Por aquellas fechas, otro amigo vino desde Europa con una extraordinaria colección de cine y no nos permitió copiar siquiera una película. Su argumento fue que esos realizadores, del circuito no-comercial, rechazados por las grandes salas, necesitan imperiosamente vender para sobrevivir y continuar haciendo. Tratamos de convencerlo de que en Cuba, donde nunca les comprarían, ello carece de cualquier sentido práctico, mas ripostó diciendo que no importa si la obra es copiada en Cuba o en China, pues la primera copia da inicio a un circuito ilegal de distribución que se torna incontrolable y conspira contra un autor que -pese a habitar en espacios metroplitanos- mantiene duras luchas contra la marginación capitalista. Por descabellado que suene, no parece haber sido de otro modo que mi amigo literato se hizo con las obras de Nietzsche, Heidegger y Derrida.

Lo curioso es que, si aceptamos estas conductas parciales, nuestra miseria no sólo se torna irresoluble, sino que el acceso a los bienes culturales queda en manos de una entidad abstracta: «los gobiernos». En este contexto una conducta parcial significa que ejercemos toda la presión imaginable a propósito de un caso particular (por ejemplo, el del profesor Potel), al mismo tiempo que trasladamos a una entidad abstracta (los gobiernos) la obligación de propiciar los equilibrios; sólo que entonces ya no somos nosotros los responsables de las carencias del Otro desposeído, sino «ellos», «los que mandan». De esta manera se es supuestamente ético y la conciencia queda calmada. Si bien la única solución radical para ecuaciones como las anteriores es la eliminación de la pobreza a escala mundial, junto con la reformulación de las relaciones (de todo tipo) entre países, esta vez según moldes de cooperación y ayuda para el desarrollo (reales y no mediáticas o portadoras de rapacidad e intenciones invasivas), todo un abanico de acciones existe como posibilidad antes de alcanzar los ideales de semejante horizonte de igualdad (que también ha de ser en el acceso a los bienes culturales). Hay que buscar aproximaciones que protejan la cultura y a sus hacedores, al mismo tiempo que destinen bienes culturales subsidiados para disfrute de los desposeídos. Ni el creador puede morir de hambre, ni el desposeído debe esperar para consumir cultura; ese es el lugar fundamental que tenemos que exigir para las bibliotecas hoy.

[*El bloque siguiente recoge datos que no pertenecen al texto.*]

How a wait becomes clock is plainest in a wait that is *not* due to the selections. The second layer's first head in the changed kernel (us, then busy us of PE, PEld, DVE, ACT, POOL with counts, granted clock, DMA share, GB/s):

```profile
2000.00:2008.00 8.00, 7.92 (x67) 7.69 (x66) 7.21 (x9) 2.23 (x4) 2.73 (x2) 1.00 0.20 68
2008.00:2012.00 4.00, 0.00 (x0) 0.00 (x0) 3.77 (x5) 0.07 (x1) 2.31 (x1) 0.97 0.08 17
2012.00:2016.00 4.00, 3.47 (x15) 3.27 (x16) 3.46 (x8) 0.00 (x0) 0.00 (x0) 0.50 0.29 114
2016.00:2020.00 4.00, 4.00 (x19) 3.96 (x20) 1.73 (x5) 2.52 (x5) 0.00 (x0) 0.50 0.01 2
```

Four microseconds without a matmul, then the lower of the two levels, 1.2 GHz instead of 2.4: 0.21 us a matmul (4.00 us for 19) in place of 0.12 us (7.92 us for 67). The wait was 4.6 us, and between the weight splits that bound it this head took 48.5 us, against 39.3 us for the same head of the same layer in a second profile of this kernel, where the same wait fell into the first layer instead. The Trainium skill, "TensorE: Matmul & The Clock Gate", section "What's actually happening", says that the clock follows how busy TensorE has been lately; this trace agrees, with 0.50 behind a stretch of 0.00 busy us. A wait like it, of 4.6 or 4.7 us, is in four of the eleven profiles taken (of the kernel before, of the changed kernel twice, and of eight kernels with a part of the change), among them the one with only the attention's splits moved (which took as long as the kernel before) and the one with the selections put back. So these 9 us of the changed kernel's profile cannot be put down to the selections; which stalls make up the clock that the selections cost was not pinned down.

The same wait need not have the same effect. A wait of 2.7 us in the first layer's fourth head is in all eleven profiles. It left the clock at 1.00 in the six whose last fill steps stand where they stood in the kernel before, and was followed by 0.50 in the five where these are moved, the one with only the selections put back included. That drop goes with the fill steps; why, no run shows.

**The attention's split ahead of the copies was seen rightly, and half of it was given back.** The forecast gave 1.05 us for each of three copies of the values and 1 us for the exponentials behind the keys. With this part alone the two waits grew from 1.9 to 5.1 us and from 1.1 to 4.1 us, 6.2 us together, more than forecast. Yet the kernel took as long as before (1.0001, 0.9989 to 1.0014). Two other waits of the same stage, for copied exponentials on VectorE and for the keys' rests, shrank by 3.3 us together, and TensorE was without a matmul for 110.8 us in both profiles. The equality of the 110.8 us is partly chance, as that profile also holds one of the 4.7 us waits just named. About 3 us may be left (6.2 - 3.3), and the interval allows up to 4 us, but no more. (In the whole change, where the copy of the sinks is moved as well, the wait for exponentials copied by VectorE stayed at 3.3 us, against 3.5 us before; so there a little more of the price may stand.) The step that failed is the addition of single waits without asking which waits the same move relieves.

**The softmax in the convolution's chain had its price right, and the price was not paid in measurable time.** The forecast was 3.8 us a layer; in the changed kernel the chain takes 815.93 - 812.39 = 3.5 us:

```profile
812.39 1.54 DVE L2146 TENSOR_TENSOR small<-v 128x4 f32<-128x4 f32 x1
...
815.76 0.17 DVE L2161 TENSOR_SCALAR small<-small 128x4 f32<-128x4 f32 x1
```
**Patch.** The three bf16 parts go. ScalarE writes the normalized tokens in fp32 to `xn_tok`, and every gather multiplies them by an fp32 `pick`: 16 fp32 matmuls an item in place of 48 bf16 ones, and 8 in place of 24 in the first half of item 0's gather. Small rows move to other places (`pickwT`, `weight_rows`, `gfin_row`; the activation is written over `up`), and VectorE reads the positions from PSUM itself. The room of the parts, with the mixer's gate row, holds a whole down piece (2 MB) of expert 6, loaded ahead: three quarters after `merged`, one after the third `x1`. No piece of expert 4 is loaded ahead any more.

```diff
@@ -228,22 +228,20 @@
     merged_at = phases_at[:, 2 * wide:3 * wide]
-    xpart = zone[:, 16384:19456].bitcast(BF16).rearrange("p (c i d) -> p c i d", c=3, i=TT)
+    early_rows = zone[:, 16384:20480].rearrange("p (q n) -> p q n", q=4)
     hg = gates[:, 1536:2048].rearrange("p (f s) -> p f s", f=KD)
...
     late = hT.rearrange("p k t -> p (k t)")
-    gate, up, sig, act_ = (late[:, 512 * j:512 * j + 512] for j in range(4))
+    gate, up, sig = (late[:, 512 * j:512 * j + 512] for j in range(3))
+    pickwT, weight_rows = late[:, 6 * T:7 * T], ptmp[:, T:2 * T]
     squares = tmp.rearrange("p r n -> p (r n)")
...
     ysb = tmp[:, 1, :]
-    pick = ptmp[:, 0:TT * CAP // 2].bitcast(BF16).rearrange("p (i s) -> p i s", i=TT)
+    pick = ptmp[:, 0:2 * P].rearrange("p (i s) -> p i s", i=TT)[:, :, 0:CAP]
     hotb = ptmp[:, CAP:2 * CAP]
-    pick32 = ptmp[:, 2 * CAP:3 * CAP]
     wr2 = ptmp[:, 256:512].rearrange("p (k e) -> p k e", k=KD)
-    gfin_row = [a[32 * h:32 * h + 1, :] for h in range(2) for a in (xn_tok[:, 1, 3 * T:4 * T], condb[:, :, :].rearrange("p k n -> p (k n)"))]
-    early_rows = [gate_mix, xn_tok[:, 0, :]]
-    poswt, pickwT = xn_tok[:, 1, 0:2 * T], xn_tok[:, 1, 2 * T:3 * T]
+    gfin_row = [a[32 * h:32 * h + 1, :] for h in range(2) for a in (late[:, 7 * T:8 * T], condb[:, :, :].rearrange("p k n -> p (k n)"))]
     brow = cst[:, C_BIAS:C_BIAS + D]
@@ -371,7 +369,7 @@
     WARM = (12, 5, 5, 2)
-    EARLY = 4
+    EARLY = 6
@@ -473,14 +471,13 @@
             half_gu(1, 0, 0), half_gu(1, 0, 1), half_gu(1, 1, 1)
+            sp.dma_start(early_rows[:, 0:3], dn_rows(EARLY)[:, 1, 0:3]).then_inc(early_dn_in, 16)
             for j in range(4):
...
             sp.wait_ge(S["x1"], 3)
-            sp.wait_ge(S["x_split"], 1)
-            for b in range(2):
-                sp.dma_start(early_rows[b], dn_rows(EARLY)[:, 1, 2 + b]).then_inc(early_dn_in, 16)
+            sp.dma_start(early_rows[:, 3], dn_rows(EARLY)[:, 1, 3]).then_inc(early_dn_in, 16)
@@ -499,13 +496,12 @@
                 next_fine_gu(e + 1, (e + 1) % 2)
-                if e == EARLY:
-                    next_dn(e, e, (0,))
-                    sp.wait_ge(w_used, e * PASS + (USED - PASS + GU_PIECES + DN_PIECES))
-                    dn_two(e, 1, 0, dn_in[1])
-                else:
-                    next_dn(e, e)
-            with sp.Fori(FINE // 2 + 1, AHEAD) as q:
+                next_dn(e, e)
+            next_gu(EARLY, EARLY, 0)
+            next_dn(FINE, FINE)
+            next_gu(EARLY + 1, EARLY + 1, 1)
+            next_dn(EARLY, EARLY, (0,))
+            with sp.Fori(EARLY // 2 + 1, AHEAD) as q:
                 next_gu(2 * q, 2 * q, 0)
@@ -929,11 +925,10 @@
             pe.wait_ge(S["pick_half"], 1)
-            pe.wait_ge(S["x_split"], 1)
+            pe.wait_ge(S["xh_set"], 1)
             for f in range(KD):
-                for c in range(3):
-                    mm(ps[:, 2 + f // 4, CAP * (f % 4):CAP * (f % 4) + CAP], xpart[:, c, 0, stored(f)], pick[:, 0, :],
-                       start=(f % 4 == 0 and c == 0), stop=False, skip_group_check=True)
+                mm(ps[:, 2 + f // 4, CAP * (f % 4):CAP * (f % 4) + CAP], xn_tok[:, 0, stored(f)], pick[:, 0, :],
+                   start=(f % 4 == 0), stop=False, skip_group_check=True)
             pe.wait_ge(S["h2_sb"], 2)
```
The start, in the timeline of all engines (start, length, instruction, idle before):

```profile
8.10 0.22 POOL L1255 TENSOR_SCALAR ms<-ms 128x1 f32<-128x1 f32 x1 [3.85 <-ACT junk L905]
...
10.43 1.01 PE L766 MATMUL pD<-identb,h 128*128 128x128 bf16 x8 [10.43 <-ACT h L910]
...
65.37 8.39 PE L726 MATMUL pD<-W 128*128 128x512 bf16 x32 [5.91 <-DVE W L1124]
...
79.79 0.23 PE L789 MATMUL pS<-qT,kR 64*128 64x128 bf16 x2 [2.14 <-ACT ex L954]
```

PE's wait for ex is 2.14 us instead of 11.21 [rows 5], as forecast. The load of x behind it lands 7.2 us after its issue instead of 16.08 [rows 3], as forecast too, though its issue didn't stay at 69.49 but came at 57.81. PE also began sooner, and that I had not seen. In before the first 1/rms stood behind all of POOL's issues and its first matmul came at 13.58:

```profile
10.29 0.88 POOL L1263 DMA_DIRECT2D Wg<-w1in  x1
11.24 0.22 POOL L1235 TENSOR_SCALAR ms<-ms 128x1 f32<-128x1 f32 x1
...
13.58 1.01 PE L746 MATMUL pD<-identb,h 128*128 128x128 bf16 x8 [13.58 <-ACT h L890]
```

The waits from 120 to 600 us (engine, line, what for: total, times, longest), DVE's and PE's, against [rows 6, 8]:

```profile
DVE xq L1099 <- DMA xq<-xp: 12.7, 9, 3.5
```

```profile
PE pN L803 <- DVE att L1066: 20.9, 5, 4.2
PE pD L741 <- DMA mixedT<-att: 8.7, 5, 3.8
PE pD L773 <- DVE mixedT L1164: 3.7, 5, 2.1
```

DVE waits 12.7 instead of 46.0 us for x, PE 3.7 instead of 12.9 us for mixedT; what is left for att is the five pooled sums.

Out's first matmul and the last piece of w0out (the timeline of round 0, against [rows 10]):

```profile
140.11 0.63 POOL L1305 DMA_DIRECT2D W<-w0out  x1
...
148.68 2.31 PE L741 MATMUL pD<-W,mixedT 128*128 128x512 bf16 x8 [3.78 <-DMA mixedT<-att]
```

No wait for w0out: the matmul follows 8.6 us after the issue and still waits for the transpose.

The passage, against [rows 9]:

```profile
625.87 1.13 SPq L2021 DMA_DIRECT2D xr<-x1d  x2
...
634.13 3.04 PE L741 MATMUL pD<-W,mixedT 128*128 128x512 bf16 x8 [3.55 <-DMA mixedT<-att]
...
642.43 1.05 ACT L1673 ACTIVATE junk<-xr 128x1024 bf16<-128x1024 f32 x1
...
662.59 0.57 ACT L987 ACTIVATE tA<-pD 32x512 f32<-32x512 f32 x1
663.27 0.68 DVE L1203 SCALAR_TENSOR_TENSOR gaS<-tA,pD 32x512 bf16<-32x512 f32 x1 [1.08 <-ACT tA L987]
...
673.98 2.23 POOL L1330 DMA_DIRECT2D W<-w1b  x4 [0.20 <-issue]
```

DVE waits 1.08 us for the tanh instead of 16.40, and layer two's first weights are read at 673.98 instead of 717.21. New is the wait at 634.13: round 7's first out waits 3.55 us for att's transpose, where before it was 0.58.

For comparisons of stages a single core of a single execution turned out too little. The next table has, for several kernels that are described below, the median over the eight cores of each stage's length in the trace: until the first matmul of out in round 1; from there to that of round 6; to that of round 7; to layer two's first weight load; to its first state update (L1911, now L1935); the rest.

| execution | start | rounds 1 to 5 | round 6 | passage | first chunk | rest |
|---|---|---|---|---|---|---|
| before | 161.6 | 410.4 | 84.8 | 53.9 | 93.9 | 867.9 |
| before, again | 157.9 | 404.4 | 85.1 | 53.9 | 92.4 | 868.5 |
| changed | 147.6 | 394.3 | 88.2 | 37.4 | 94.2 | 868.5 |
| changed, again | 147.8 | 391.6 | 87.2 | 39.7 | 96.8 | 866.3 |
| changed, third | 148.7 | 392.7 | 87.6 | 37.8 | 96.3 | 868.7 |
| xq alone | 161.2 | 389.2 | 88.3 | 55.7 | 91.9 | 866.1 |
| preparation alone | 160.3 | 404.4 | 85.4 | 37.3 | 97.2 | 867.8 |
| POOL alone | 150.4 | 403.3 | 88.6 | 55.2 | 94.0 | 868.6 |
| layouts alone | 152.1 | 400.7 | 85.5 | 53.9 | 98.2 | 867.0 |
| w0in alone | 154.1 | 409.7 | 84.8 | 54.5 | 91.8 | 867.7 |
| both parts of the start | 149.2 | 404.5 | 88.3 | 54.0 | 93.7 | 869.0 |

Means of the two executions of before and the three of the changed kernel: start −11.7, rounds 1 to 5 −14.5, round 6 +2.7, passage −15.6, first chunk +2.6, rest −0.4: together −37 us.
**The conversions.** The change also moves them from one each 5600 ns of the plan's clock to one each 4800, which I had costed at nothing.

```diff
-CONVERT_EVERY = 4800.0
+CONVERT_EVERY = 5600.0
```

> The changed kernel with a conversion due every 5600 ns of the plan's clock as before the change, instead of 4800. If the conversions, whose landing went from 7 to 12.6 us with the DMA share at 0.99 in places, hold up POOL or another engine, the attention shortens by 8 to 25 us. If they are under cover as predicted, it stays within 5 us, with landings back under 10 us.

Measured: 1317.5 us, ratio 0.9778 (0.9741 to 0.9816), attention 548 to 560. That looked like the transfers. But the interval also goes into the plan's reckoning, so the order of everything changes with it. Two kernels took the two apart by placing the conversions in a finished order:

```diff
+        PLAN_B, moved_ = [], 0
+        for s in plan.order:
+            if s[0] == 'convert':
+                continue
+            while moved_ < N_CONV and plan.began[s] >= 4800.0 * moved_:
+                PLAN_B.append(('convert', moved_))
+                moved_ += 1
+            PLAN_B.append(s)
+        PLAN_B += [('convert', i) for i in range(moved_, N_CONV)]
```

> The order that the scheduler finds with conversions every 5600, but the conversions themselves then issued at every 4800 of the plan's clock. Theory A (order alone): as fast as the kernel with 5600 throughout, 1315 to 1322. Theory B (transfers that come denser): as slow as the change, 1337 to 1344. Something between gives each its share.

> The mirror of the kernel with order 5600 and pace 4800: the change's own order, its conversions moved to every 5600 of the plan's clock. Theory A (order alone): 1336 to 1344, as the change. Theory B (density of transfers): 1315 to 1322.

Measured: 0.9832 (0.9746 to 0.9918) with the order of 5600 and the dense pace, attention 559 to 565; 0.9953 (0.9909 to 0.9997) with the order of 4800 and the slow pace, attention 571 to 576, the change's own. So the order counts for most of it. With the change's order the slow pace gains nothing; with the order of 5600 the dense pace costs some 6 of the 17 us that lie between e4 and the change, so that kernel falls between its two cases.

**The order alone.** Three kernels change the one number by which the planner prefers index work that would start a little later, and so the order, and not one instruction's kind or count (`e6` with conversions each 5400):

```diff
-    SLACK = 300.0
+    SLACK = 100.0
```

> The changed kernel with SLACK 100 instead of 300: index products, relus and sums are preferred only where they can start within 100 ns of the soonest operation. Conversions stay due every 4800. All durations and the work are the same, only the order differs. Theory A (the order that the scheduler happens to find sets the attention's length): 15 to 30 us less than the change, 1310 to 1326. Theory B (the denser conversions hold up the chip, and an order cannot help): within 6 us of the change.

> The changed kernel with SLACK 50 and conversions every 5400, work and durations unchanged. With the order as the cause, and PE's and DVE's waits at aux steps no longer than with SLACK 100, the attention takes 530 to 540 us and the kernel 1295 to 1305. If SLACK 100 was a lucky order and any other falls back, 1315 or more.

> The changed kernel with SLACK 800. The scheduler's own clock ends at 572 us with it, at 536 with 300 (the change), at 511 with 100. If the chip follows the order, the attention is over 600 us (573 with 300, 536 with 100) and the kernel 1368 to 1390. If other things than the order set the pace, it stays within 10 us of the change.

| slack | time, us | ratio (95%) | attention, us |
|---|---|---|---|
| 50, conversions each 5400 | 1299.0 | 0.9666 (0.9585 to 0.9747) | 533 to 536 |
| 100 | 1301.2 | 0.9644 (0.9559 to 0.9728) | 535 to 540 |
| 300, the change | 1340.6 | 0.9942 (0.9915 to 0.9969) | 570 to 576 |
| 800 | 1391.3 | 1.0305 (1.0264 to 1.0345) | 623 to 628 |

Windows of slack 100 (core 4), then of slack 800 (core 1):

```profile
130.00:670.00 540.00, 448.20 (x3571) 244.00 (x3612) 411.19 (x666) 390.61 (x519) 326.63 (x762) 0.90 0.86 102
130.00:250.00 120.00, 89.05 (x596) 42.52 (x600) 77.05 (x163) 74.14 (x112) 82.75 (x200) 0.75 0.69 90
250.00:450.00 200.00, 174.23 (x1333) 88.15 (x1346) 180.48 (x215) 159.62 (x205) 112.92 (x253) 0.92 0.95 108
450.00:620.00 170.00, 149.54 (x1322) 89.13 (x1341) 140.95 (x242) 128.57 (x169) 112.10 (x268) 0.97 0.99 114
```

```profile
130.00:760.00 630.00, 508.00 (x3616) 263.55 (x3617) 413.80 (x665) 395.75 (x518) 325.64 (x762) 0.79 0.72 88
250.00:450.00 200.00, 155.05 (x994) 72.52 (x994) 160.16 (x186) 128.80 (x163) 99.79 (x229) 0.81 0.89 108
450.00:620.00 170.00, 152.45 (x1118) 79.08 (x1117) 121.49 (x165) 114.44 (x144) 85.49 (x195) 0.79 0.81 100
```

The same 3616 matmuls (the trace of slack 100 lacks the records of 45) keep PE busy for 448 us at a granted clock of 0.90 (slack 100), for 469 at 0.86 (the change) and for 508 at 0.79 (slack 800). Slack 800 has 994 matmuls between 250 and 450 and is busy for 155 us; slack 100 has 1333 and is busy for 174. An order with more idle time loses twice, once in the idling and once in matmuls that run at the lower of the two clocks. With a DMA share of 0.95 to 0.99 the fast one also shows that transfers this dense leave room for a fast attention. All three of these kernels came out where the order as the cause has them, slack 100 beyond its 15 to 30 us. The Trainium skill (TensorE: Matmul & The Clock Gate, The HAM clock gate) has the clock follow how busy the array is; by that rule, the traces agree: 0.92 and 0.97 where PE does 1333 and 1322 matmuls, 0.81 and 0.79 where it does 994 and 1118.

Es cierto que Minuit pagó los derechos por la obra de Derrida, pero un por ciento adecuado de los libros impresos tiene que ir a las bibliotecas en carácter de gratuidad. Quizás debamos ir todavía más lejos y no dejar esto al azar, sino demandar, los escritores y artistas mismos, que tal práctica sea una cláusula obligatoria en los contratos que firmamos por nuestras obras.